Systemic issues worsen the impact
Mike Patel highlighted systemic issues that compound the problem.
“Construction costs are rising and the SBA’s $5 million lending cap limits many projects,” he said. “Biggest gripe is construction costs. The SBA limit of $5 million is not enough. Needs to be more like $10 million.”
He said legislation to raise the cap is still pending. Banks have grown cautious due to rising defaults on hotel and commercial real estate loans, he said, citing the TRP report, further limiting access to capital.
“I don't think the government wants to move on the SBA, for some reason, as aggressively as the Democrats were and giving latitude so people can get in their own business,” Mike Patel said. “You also have women who want to step down and retire and buy a beauty shop or a small business but they can't even do that right now. Banks are very cautious right now.”
Bharat warned the new restrictions could encourage lenders to refuse to finance green card holders.
“What if the bank goes, ‘Wait a minute, we have a lot of permanent residents that own a lot of businesses, so let's not renew [their loans],’” he said. “SBA creates those tactics. Once they move and they change those rules, it impacts private sector lending. When that does that, what happens? Money runs underground. So, if I was Hilton or Marriott, I would be yelling bloody murder.”
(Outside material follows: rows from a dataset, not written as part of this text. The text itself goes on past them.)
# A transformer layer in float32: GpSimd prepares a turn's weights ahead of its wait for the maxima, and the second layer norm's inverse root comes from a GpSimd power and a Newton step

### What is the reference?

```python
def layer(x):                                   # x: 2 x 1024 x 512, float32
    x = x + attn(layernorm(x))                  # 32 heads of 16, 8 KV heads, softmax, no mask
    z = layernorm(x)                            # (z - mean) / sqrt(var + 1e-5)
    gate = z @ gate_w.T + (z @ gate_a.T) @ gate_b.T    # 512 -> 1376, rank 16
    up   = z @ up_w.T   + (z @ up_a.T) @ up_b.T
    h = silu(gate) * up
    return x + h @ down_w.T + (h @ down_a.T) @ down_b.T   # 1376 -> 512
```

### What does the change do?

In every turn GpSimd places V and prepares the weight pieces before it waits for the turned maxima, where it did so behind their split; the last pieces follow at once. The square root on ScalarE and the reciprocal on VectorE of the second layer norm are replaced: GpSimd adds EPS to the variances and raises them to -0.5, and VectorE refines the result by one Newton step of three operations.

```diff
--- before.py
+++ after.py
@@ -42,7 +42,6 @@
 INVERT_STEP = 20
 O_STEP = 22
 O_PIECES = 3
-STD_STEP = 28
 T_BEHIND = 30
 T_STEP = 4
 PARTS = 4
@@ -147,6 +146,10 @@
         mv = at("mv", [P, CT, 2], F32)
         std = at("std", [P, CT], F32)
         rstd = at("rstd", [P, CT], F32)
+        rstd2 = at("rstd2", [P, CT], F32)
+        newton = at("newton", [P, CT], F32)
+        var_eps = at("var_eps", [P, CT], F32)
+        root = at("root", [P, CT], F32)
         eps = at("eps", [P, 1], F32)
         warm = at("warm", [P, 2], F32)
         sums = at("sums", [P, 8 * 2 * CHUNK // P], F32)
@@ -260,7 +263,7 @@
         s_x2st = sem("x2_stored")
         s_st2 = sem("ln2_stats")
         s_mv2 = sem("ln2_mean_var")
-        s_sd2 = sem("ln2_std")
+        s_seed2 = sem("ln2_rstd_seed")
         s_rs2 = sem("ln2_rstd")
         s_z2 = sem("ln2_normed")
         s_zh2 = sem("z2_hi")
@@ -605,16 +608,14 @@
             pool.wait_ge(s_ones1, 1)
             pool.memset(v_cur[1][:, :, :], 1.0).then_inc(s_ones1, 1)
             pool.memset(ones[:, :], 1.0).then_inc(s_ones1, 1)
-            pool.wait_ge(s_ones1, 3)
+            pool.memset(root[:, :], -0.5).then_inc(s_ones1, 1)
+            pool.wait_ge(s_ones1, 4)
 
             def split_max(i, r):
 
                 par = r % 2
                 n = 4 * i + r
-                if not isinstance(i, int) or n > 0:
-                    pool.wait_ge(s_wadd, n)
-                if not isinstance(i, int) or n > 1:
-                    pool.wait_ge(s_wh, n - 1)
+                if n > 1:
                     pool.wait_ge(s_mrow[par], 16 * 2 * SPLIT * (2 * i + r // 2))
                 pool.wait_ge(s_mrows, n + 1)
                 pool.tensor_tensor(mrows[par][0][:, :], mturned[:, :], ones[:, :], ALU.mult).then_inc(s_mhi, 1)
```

For many Indian American entrepreneurs, he said, the American dream is not just about earning a living—it’s about building a family business and creating generational wealth.
“For a lot of Indian American entrepreneurs, the American dream is to set up a house with a white picket fence,” Bharat said. “It is owning your own business.”
AAHOA did not return a request for comment on the new SBA restriction in time for this article.